Да, это верно. В нем больше императорского, чем королевского. Как молодой Бонапарт, он властвует не по праву рождения, не по божественному праву, но по праву победителя и по праву гения, и он, ликуя, кричит с гордым видом: "Будущее, будущее, будущее - принадлежит мне!" Но вскоре он сам ответит: "Нет, государь, будущее никому не принадлежит"; и он нарисует нам орла под вечным небосводом, "когда ему внезапный вихрь могучие крыла сломал"; вскоре и сам он рухнет в бездну моральных страданий, но в страданиях познает те мрачные муки сердца, которые должен был испытать, чтобы стать самым большим французским поэтом.


Ведь романтизм, что бы о нем ни говорилось в предисловии к "Кромвелю", не был ни смесью трагического и гротескного, ни обновлением языка, ни свободным членением стиха цезурой - это было нечто иное, куда более глубокое. В нем отразился самый дух века, тоска, недовольство, конфликт между человеком и миром, неведомый классикам. "Чувство неудовлетворенности жизнью, удивительно, невероятно пустой, если оставаться в плену ее границ; странное смятение души, никогда не знающей покоя, то ликующей, то стенающей...", сердце, полное отвращения к самому себе и освобождающееся от него лишь в те мгновения, когда человек наслаждается "собственным своим несчастьем, видя в этом вызов судьбе", - вот что принесли Гете и Байрон после Руссо; вот чего искала в канун тридцатых годов вся французская молодежь, повергнутая в меланхолию, так как она внезапно лишилась славы; вот что Гюго, которому жилось чересчур счастливо в квартале Вожирар, Гюго, автор "Восточных мотивов", еще не мог ей принести.

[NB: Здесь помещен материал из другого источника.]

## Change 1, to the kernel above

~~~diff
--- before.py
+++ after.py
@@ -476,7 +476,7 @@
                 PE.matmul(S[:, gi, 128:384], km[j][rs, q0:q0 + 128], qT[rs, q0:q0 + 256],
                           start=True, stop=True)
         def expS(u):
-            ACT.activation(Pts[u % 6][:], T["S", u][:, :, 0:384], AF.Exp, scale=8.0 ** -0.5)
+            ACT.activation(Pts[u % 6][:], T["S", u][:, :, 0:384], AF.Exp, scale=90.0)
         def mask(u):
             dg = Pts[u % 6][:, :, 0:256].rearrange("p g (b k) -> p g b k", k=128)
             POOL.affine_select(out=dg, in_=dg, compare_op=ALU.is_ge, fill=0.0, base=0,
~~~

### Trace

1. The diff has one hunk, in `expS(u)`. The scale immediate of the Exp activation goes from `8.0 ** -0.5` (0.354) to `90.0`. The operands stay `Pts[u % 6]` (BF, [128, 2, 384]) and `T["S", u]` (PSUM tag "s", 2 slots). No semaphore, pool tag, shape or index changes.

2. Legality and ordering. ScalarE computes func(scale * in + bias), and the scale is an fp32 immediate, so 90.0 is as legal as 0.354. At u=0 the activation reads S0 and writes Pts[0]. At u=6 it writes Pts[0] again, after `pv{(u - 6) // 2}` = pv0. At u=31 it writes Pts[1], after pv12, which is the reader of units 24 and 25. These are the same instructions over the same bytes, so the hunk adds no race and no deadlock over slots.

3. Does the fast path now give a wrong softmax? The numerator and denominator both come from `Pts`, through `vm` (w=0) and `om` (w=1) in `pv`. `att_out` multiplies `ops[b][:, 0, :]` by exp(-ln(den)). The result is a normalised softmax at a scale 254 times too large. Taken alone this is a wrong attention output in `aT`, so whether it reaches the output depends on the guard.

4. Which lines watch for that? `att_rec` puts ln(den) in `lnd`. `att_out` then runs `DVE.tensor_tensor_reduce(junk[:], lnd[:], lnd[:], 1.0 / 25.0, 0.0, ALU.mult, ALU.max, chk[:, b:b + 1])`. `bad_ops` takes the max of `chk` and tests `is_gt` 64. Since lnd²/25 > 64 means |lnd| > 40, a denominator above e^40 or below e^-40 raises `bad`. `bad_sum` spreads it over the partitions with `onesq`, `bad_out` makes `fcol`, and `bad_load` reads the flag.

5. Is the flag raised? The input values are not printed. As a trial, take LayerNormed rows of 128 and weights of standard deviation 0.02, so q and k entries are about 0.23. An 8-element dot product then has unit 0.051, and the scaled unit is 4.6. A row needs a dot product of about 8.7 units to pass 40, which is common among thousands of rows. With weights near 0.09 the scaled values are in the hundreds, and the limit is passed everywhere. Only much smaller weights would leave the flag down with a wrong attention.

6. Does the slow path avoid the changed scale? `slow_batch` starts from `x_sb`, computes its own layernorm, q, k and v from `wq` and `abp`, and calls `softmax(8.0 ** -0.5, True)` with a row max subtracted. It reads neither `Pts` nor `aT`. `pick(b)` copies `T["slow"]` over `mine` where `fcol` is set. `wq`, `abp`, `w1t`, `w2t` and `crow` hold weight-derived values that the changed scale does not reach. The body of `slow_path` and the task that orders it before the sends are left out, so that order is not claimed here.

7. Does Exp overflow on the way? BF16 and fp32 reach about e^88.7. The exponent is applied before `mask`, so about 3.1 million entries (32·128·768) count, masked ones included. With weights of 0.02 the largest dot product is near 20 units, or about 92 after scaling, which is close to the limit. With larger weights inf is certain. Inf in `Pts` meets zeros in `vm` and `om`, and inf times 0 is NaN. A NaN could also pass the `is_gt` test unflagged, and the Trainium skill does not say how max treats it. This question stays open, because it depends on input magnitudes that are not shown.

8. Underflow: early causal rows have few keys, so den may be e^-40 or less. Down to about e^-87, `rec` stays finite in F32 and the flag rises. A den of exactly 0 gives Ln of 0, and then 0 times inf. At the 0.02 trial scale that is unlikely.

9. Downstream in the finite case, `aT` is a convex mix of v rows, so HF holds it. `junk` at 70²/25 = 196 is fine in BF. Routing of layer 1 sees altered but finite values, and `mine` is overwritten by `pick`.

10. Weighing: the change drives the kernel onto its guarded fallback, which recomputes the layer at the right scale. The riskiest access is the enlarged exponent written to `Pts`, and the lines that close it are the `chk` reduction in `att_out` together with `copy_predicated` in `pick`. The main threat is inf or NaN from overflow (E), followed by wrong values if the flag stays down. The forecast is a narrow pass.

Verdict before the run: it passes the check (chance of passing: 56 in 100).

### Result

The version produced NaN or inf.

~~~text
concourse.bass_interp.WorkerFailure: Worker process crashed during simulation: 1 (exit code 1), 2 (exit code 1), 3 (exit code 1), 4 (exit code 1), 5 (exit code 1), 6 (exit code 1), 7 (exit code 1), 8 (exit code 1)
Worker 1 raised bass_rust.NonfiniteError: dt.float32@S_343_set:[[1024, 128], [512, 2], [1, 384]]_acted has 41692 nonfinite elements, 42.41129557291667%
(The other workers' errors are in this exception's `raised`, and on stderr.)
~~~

Но только Гюго мог это сделать. Ни один поэт, даже Ламартин, даже Виньи, не был тогда способен поставить на службу своему времени такое мастерство, такое богатство языка и ритмов. И лишь немногого недоставало, чтобы гений Гюго достиг зрелости, - недоставало ему тревоги, сомнений, грусти, которые сблизили бы его с этой эпохой. Но как далек он был от мысли, что творчество его станет глубже из-за тех страданий, которые причинят ему молчаливая молодая женщина, подруга его жизни, и рыжеволосый некрасивый друг, говоривший столько тонких и полезных вещей о его творениях. Когда он считал себя в полной безопасности и наслаждался своими триумфами, в действительности его подстерегала катастрофа. Но следовало показать, каким он был в эти краткие годы безоблачного счастья - властным мужем, идиллическим отцом семейства, учителем, за которым шел живописный кортеж его учеников, художником, который любовался на огромный город, дремавший у подножия холмов в прелестной дымке, цеплявшейся за его башни, поэтом, изливавшим


И весь пламень, и дивную свежесть в тот миг


На страницах признаньем увенчанных книг.